*** Begin section ***
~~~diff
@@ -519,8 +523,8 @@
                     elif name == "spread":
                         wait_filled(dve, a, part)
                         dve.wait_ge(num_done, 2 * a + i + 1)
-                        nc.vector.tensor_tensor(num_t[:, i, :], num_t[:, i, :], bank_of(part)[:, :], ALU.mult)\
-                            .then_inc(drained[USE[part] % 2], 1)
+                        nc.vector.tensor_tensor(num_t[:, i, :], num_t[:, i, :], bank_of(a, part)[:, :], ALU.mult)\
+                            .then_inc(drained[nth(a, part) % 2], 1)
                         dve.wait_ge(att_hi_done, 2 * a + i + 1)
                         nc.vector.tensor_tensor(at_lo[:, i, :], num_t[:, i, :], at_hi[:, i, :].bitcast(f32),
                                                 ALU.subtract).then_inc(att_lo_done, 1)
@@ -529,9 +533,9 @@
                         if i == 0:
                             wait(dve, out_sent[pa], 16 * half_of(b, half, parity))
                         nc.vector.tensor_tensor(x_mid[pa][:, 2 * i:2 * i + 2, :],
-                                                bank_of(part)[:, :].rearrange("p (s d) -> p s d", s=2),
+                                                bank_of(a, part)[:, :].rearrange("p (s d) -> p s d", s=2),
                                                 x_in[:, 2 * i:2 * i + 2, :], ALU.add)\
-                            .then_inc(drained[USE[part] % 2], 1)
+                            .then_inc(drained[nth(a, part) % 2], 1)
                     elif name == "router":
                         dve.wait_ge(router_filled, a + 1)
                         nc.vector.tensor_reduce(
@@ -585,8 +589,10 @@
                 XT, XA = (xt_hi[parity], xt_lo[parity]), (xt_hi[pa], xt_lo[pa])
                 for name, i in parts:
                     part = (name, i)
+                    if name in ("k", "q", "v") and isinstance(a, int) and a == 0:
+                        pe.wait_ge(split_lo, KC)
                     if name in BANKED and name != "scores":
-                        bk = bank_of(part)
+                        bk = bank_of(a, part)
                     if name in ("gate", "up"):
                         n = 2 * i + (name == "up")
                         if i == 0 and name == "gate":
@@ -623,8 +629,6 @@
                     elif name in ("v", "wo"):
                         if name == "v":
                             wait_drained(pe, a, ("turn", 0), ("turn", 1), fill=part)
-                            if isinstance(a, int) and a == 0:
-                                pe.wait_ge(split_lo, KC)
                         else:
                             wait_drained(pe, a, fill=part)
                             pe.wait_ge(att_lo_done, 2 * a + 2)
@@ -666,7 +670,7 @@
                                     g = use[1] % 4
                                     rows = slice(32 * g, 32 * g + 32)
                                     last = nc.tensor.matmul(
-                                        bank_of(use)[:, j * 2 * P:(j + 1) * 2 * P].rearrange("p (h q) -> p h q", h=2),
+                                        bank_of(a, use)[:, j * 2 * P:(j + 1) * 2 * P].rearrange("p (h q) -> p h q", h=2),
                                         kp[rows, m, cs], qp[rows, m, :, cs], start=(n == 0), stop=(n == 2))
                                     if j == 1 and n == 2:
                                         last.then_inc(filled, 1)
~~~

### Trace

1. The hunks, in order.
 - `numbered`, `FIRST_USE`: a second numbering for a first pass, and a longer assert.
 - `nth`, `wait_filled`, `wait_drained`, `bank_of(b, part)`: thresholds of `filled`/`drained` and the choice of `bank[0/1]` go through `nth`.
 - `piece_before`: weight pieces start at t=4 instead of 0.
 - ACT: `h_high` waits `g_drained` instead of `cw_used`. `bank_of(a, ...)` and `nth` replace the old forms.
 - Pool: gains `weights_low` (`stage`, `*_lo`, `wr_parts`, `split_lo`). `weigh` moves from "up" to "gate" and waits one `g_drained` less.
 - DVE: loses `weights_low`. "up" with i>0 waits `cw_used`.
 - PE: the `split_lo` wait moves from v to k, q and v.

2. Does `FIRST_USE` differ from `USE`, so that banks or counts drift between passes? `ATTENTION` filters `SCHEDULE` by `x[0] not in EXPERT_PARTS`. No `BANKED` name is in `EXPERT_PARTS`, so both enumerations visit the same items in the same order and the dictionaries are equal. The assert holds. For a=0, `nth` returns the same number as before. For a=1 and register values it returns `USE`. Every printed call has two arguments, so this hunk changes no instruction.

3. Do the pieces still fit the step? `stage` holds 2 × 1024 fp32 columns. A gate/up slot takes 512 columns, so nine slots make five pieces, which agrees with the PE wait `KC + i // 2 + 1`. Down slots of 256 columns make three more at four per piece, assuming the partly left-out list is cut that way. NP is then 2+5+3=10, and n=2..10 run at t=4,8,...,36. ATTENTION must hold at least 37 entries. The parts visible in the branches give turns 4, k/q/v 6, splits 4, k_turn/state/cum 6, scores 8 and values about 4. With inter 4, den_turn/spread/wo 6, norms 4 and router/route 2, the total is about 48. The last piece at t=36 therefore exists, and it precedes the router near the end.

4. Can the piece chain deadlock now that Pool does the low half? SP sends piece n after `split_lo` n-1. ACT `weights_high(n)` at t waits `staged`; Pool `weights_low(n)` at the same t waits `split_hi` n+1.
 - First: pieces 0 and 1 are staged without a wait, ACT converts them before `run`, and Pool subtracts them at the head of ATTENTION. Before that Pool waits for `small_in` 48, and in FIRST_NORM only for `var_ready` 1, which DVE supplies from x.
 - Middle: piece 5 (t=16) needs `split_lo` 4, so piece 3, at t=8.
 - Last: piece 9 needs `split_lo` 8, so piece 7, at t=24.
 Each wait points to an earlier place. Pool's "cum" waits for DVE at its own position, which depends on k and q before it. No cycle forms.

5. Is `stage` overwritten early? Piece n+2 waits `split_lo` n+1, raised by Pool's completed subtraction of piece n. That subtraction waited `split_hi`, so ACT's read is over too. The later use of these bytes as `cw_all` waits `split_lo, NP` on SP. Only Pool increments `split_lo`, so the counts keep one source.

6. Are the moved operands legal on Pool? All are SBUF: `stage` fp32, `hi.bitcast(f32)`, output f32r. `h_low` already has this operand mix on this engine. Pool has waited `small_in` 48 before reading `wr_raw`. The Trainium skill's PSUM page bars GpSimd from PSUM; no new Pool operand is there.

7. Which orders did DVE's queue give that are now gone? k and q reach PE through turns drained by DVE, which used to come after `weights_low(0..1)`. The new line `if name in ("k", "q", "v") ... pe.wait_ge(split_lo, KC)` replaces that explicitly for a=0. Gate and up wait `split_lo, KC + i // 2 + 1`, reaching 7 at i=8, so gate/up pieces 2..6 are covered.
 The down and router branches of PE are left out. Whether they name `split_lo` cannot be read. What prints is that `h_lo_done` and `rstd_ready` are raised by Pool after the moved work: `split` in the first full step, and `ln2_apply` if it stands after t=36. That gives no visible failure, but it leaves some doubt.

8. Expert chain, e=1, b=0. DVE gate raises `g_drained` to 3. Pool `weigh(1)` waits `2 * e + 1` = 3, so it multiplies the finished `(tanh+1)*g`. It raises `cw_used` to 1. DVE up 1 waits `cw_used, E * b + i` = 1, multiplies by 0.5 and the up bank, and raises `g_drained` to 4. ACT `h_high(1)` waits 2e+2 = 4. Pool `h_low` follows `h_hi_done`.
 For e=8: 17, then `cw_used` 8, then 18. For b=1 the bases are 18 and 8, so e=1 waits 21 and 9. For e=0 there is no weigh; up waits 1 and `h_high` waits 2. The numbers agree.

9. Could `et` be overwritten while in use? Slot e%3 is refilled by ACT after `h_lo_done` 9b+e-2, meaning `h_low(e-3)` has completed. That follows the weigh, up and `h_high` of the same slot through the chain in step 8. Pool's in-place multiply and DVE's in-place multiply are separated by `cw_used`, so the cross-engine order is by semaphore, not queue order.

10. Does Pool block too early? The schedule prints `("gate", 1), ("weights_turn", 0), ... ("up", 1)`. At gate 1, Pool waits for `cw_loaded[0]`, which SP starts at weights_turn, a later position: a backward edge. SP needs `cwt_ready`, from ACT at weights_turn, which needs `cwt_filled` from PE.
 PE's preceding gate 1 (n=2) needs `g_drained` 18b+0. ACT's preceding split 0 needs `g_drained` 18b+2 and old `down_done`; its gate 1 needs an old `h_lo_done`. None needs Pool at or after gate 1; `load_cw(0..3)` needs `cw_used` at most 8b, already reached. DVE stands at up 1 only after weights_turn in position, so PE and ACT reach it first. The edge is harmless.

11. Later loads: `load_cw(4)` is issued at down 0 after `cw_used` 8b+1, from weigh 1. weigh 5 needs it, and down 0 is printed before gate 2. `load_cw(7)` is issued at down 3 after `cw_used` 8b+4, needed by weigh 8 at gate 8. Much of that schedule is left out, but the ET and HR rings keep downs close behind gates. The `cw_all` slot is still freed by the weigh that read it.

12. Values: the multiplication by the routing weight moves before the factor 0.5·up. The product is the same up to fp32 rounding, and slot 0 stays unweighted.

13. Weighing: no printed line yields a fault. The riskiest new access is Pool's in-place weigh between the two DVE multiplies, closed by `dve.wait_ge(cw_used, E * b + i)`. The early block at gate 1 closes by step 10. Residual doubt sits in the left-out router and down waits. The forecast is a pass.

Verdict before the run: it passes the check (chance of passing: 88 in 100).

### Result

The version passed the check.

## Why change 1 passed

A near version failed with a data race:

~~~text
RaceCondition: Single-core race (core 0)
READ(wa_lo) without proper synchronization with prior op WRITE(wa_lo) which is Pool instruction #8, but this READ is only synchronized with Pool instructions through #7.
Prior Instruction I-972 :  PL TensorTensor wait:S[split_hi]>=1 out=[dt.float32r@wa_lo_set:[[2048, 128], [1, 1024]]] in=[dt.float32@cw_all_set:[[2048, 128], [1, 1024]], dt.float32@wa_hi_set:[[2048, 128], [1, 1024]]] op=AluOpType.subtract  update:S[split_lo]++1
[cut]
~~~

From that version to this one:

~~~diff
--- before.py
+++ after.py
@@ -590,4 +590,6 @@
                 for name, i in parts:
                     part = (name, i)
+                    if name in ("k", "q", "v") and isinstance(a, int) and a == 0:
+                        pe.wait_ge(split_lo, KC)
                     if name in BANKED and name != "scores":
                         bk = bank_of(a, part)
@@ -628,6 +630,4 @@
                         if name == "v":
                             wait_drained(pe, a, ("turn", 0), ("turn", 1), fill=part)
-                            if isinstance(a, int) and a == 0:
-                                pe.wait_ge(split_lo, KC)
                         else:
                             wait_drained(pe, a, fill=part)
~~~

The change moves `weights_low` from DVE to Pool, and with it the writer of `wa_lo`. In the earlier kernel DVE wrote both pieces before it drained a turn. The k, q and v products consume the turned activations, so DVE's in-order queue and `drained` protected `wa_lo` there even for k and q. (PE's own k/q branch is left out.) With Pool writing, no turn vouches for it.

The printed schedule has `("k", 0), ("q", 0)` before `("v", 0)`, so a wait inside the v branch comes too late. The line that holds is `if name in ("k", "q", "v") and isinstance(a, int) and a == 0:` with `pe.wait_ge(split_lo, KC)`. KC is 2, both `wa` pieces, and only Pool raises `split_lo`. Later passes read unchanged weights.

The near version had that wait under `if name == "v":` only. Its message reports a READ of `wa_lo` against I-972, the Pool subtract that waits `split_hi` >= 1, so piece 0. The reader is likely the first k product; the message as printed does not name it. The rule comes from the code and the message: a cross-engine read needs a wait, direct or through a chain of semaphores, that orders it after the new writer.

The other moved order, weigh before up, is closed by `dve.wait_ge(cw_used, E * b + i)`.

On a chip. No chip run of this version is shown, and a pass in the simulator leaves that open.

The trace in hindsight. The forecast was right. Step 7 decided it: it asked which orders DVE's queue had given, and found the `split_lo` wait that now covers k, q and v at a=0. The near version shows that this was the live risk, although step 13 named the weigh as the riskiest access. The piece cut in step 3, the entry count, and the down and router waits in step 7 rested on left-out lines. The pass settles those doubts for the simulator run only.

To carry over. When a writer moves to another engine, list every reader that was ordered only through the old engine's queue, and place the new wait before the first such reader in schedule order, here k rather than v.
*** End section ***
*** Begin section ***
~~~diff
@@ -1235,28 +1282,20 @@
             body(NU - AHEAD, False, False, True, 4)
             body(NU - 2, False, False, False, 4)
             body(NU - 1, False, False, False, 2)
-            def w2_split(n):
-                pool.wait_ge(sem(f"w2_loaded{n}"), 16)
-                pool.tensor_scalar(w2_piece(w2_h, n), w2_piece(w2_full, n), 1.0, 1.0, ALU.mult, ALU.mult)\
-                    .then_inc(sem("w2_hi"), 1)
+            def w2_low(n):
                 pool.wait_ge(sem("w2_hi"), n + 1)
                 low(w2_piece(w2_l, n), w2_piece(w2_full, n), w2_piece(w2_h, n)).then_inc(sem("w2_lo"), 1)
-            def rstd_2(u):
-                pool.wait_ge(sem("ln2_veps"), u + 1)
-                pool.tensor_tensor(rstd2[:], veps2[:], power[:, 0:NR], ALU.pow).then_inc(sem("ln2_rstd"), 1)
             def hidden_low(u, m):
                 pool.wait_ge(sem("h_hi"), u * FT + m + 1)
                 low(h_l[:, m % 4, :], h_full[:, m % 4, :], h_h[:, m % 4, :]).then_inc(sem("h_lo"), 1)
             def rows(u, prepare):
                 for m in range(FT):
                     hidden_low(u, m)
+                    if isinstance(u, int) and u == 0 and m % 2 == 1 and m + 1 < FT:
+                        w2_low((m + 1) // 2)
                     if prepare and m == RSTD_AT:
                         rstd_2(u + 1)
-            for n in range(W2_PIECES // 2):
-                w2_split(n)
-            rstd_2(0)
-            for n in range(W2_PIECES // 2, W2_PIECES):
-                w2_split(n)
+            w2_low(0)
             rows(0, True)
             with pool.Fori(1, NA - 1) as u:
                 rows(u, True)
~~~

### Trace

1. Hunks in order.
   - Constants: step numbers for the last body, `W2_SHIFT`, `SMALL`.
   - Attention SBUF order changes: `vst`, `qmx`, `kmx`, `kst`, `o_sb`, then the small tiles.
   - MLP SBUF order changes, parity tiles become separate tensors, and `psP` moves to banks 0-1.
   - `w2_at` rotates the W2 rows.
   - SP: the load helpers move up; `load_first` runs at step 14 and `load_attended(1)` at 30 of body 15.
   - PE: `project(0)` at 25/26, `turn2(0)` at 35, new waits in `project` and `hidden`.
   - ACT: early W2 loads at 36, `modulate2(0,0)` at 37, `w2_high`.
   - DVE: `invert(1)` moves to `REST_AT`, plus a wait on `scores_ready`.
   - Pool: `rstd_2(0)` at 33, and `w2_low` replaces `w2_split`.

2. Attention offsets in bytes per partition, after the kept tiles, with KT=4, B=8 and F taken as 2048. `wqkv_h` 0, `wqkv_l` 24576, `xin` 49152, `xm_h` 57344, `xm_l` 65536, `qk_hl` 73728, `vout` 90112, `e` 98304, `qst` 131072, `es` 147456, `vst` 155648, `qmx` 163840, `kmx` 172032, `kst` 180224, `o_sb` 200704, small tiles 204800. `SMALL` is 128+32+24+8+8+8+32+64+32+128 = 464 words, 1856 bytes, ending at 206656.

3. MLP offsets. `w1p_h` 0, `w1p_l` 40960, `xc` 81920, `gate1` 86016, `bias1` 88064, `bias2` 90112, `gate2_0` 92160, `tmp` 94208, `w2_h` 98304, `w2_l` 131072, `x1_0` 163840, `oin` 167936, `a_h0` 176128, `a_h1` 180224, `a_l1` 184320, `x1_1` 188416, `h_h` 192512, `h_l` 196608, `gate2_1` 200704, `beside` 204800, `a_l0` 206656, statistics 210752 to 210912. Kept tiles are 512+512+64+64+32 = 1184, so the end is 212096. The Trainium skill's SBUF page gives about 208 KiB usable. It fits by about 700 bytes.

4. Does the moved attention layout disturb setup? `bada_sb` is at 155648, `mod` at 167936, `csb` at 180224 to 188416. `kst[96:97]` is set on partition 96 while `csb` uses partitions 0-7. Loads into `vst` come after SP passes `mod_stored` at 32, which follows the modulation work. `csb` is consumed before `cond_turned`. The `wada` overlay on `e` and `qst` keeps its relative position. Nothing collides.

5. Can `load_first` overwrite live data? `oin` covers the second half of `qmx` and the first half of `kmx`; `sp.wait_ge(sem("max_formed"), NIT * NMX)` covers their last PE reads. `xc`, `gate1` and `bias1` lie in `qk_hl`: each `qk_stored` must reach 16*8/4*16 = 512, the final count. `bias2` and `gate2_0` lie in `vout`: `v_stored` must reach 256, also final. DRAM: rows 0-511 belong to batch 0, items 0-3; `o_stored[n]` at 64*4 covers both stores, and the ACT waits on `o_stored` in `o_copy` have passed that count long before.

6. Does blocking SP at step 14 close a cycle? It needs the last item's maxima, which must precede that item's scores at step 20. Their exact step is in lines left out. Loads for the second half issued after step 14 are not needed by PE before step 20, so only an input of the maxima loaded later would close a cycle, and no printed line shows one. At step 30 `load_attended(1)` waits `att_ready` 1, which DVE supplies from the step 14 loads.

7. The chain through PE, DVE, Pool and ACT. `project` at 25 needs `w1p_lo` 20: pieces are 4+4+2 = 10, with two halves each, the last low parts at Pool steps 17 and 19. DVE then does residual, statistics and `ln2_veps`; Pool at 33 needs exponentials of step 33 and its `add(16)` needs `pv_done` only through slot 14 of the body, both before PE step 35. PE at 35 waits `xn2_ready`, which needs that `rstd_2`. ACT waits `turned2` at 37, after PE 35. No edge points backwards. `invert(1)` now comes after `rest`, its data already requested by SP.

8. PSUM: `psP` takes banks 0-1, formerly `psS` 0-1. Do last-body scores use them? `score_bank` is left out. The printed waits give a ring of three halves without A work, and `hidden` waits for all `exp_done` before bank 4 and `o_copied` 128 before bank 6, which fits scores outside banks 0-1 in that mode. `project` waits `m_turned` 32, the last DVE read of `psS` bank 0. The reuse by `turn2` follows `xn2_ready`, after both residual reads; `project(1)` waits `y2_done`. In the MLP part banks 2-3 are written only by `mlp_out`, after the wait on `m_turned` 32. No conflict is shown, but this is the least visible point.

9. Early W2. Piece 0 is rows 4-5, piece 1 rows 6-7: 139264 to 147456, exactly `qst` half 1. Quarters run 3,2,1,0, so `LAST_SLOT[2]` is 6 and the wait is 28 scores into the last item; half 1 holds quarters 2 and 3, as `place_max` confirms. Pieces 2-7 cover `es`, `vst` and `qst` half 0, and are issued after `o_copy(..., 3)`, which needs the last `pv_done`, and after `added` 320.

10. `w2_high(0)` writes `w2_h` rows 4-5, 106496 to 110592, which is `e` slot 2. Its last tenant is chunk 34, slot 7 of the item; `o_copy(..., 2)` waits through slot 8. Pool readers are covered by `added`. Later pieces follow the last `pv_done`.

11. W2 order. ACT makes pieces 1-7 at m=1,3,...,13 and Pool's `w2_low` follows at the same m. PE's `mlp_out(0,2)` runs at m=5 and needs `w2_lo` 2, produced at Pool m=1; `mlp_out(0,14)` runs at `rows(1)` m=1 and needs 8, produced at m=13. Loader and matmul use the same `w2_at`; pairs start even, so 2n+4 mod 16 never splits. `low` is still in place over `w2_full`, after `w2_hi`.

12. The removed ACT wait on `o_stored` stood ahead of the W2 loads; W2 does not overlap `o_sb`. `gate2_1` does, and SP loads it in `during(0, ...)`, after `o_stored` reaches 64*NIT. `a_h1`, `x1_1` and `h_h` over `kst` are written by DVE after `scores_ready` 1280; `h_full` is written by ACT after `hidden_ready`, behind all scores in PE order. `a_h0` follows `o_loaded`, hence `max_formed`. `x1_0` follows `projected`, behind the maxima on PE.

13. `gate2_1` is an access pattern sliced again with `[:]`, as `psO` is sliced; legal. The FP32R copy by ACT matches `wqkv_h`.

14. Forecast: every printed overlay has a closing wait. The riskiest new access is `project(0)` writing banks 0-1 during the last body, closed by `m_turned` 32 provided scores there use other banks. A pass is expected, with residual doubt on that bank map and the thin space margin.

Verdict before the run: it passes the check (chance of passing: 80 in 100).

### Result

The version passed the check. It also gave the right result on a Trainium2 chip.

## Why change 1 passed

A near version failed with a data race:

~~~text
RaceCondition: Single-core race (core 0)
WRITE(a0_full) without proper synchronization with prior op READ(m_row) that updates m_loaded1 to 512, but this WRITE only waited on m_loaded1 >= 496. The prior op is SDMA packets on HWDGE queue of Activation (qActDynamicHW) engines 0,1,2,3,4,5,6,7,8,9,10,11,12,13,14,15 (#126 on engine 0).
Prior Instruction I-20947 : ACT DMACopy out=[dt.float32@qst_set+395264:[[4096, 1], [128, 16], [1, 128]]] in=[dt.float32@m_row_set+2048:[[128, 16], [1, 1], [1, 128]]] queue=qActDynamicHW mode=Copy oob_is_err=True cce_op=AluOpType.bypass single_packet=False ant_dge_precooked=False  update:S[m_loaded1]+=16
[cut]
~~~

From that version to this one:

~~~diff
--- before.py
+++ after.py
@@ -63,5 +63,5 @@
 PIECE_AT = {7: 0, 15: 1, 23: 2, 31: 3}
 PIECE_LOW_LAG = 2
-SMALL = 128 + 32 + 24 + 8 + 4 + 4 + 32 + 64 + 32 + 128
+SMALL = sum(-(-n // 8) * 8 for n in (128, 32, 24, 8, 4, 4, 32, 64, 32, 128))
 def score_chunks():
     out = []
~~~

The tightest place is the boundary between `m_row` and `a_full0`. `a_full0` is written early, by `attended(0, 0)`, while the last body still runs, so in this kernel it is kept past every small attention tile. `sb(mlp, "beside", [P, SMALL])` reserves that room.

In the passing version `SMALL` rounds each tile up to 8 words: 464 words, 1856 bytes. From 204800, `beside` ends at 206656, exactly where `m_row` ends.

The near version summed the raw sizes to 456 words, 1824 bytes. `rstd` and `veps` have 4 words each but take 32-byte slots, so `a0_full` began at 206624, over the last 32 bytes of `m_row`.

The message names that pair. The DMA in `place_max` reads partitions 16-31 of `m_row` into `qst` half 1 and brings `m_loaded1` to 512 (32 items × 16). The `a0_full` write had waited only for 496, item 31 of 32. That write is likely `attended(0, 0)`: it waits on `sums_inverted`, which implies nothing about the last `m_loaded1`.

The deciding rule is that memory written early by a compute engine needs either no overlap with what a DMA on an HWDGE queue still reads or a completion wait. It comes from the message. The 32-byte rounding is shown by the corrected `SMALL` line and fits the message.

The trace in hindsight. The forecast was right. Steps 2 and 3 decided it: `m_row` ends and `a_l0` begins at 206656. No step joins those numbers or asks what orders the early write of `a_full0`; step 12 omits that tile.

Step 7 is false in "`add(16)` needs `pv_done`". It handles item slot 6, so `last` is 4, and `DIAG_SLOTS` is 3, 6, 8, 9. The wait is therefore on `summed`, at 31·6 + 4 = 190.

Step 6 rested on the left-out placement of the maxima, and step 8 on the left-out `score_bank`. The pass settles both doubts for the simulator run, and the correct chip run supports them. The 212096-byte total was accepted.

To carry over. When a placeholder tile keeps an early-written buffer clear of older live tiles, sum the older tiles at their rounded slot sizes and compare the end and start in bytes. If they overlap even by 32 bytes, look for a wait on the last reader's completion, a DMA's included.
*** End section ***
*** Begin section ***
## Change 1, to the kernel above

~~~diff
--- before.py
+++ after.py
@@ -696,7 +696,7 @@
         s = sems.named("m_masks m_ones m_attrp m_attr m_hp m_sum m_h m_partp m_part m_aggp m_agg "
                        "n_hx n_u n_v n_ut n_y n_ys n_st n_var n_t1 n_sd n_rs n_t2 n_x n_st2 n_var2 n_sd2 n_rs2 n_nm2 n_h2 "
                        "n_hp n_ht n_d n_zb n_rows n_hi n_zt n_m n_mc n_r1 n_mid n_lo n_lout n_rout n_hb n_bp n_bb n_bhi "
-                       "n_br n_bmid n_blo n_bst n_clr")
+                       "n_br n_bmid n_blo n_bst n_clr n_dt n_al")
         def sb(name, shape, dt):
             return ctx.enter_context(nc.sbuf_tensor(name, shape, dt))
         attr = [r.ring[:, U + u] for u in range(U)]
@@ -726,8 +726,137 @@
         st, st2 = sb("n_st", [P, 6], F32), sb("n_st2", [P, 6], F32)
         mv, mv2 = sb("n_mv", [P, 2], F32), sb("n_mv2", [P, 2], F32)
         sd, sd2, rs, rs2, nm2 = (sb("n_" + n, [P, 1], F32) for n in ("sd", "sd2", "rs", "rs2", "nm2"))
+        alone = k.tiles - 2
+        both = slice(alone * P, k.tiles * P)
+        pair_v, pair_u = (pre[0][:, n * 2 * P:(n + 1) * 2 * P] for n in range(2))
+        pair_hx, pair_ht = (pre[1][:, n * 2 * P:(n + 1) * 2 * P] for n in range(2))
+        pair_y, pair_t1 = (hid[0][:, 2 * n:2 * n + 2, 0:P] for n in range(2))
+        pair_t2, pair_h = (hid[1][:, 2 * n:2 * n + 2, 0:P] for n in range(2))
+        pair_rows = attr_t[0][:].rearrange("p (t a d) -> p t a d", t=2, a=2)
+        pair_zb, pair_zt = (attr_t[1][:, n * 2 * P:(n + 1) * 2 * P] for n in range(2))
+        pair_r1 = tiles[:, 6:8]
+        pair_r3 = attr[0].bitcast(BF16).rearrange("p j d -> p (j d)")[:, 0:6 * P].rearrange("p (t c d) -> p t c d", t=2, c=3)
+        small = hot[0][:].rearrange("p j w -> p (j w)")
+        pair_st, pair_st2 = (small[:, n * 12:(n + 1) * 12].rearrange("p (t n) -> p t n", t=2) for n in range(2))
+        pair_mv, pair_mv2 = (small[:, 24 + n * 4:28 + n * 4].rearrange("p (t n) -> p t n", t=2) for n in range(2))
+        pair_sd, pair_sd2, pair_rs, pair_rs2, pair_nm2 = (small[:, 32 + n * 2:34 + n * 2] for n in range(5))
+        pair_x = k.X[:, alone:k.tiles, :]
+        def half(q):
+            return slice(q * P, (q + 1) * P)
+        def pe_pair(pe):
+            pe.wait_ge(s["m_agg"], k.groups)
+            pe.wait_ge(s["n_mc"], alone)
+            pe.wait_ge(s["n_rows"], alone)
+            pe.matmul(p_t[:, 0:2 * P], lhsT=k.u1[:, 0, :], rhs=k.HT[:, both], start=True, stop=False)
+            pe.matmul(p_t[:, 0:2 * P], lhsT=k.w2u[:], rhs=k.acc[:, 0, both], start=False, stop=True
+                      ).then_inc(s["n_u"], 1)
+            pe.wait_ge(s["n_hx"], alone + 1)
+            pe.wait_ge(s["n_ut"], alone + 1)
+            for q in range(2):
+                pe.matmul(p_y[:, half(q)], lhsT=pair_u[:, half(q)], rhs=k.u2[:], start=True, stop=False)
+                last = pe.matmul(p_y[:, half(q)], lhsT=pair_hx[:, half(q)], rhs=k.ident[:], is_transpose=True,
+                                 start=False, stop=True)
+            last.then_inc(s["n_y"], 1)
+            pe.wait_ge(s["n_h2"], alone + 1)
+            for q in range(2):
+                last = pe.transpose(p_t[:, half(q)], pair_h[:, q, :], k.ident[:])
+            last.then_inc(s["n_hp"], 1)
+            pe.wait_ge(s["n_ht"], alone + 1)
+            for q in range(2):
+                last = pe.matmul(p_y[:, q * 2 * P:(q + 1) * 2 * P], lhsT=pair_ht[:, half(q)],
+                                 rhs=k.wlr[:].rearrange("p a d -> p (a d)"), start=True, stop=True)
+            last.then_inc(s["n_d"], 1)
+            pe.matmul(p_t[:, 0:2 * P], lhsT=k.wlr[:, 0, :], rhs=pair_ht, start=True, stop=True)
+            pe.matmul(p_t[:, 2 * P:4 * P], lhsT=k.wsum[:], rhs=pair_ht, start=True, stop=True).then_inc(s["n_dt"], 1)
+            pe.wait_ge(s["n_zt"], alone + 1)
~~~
*** End section ***
Report all lines of the material that contain the word "instead".

• **Completed exercise**:
 - `piece_before`: weight pieces start at t=4 instead of 0.
 - ACT: `h_high` waits `g_drained` instead of `cw_used`. `bank_of(a, ...)` and `nth` replace the old forms.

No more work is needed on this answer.